An eleven-foot-tall metal monstrosity of spikes and plate mail, bearing a sword larger than I was, erupted out of the darkness and put paid to that thought.
I nearly fell off the edge of the world, trying to escape it. Dirt crumbled under my fingers as I scrambled back to solid land. One of my knees dropped alarmingly before I lurched myself forward and crawled, then ran, for the garden’s center at s centetop speed. The Executioner lumbered after me, sending whole yards of earth falling away into the void as it ran. This was going to have to be a fast fight, or there would be nothing left of Aidan’s garden to recover. I got to what appeared, in the darkness, to be about as central a location as was to be had, and turned to face the Executioner with two fists full of healing power.
If nothing else, the magic provided light, but that proved less heartening than I might have hoped, since I could now see clearly how badly damaged the land was. I didn’t know how lush Aidan’s garden had been to start with, though I was betting it was in much better condition than my own. Even if it was as uninspired as mine to begin with, though, the fraying landscape had taken an appalling amount of damage. I breathed, “C’mon, kid,” and lobbed a ball of power into the Executioner’s gut, hoping to wake in Aidan a vestigial remembrance of what it was like to be one of the good guys.

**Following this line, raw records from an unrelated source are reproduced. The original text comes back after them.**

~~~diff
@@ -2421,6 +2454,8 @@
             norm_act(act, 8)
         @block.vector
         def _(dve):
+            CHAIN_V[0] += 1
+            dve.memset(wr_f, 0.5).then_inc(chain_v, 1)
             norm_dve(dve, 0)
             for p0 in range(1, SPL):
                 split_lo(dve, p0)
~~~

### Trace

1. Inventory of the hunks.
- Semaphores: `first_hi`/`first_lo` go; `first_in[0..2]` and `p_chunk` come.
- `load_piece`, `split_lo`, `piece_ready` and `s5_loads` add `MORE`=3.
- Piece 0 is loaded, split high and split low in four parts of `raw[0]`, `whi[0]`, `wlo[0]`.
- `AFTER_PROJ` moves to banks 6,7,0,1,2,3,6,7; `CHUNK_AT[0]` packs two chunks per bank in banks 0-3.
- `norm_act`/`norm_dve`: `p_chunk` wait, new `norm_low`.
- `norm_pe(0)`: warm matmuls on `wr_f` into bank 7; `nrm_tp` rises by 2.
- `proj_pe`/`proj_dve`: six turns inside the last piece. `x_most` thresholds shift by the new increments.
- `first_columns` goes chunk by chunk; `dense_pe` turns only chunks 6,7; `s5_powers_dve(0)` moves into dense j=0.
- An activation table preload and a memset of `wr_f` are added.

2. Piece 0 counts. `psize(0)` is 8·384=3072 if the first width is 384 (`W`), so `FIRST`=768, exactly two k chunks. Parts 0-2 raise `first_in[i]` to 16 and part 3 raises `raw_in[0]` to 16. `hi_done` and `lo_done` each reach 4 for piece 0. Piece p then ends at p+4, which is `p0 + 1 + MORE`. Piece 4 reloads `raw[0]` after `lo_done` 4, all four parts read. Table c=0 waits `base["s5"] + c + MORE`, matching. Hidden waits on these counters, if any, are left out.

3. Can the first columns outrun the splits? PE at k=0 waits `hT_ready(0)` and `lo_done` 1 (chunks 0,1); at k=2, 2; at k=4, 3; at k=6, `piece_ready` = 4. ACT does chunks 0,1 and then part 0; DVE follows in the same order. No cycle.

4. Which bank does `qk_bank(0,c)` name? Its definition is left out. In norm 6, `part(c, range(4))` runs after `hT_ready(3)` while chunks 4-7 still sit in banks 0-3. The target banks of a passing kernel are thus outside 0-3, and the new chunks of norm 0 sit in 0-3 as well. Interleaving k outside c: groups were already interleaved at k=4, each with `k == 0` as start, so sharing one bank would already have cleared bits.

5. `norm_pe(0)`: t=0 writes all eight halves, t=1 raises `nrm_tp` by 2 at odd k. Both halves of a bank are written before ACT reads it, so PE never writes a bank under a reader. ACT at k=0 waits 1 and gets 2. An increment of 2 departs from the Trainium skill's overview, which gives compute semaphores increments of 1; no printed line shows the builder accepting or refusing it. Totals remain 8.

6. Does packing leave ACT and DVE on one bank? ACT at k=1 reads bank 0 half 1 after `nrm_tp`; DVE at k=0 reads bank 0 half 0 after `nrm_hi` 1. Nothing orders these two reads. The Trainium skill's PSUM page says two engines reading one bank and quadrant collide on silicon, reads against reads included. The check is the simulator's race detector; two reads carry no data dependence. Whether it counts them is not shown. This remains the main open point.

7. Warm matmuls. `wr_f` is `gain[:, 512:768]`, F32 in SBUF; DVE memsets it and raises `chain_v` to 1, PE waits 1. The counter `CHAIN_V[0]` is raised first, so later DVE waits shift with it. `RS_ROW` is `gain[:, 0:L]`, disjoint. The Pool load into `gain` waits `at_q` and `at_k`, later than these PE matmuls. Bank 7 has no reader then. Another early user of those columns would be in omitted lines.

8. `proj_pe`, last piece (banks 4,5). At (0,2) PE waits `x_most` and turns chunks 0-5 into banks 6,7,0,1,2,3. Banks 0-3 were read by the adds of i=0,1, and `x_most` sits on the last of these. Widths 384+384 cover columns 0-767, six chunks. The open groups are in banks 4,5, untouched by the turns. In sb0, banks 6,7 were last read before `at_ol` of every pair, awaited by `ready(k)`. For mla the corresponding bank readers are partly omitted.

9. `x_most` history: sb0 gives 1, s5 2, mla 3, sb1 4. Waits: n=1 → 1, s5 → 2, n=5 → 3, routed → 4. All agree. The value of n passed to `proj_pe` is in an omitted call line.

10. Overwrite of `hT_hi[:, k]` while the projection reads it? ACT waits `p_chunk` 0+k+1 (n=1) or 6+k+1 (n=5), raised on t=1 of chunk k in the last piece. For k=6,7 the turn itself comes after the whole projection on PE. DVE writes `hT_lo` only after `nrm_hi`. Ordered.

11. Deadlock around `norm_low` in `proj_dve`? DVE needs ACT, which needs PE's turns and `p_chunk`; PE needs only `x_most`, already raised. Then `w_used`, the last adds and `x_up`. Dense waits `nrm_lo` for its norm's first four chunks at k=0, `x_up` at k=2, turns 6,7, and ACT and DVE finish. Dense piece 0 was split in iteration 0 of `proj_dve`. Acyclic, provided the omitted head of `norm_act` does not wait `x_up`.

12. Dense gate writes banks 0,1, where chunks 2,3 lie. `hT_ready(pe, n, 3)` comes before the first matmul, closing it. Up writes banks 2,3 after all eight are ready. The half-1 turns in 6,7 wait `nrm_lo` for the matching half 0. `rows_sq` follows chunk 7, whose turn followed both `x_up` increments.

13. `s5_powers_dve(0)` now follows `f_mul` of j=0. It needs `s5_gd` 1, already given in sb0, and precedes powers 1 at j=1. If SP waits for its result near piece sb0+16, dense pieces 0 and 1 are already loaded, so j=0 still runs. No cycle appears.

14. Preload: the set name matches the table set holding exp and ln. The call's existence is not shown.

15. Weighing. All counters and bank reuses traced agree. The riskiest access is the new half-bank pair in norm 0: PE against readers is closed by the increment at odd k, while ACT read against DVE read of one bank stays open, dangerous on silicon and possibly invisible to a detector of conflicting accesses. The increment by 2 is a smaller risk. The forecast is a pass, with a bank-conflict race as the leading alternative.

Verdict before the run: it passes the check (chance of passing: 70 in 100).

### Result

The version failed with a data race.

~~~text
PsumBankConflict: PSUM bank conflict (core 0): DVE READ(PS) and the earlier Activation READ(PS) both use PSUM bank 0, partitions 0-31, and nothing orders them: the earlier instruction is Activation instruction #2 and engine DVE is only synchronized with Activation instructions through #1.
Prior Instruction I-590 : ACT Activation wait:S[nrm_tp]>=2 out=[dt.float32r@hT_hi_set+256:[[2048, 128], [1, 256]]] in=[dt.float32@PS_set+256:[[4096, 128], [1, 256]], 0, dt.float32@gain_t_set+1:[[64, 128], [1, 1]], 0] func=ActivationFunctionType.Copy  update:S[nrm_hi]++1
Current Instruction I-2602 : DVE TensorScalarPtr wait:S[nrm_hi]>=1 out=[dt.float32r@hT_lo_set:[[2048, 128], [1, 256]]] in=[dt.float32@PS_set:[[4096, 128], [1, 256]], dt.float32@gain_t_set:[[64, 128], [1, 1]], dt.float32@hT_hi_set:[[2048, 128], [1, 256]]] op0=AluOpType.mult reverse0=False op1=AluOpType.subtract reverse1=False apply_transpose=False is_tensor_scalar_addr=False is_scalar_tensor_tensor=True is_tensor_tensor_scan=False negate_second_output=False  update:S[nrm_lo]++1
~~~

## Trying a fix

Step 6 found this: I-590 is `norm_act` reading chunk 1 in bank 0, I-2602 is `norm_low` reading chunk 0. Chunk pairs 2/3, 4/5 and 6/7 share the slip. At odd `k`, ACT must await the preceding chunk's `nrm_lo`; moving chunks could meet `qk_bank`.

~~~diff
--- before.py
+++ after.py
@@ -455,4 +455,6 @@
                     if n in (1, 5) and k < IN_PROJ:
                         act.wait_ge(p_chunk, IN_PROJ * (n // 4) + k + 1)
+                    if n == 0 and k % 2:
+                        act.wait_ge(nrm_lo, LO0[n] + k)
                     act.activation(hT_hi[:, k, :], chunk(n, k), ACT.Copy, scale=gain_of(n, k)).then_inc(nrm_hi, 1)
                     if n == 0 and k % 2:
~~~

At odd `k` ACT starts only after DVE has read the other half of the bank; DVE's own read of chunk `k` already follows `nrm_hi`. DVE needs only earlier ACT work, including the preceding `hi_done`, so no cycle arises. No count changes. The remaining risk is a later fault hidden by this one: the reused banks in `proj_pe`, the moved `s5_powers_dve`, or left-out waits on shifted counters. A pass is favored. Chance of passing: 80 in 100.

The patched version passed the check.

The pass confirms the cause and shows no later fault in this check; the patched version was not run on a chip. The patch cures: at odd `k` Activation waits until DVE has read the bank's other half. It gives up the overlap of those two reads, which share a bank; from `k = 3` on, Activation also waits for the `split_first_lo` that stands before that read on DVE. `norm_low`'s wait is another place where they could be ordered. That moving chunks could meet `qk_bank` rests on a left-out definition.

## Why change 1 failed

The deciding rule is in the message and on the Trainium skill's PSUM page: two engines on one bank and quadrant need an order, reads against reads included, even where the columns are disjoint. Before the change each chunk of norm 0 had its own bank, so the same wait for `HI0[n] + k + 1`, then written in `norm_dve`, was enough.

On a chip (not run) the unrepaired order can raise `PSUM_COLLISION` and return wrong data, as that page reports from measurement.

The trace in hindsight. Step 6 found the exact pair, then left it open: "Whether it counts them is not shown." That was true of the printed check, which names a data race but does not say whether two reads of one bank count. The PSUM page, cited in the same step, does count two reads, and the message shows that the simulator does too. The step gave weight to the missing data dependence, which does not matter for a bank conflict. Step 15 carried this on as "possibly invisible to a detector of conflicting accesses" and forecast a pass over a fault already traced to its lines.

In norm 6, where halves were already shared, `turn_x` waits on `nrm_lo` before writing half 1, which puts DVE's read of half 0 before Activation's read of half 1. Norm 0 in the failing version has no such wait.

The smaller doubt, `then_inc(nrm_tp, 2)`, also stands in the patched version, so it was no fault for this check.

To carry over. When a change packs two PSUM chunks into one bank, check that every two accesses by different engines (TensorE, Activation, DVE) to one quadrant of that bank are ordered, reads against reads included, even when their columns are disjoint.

The Executioner’s sword lit on fire.
“Oh, that’s just not fair.” The whole image was straight out of a twelve-year-old fantasy reader’s nightmare, a Frank Frazetta death rider of the apocalypse. And it was happy to murder me until I was dead, whereas I couldn’t afford to return the favor for fear of taking Aidan out along with it. Someday I was going to get to fight something and there would be no collateral damage, but this was not that day. Worried about Aidan or not, though, I drew my sword. I wanted to at least be able to parry if that thing came my way.
Which it did, a slow heavy swing that a sloth could have avoided. Good thing, too, because not only did it light the trees it hit on fire, but it also cut them all in half. Four of them. With one blow. I watched them slide to the earth, fwip fwip fwip fwip, and listened to the fire go out in a series of hisses and pops as the severed trunks slid into the sopping ground.
The Executioner was so ponderous it had to spin all the way around with the weight of the blow, which gave me time to watch the trees fall down and still get out of the way when it came back around. I ducked the next blow and ran inside its reach. It roared, dropped the sword while still wheeling from its second slash, and tried scraping me off its plate armor.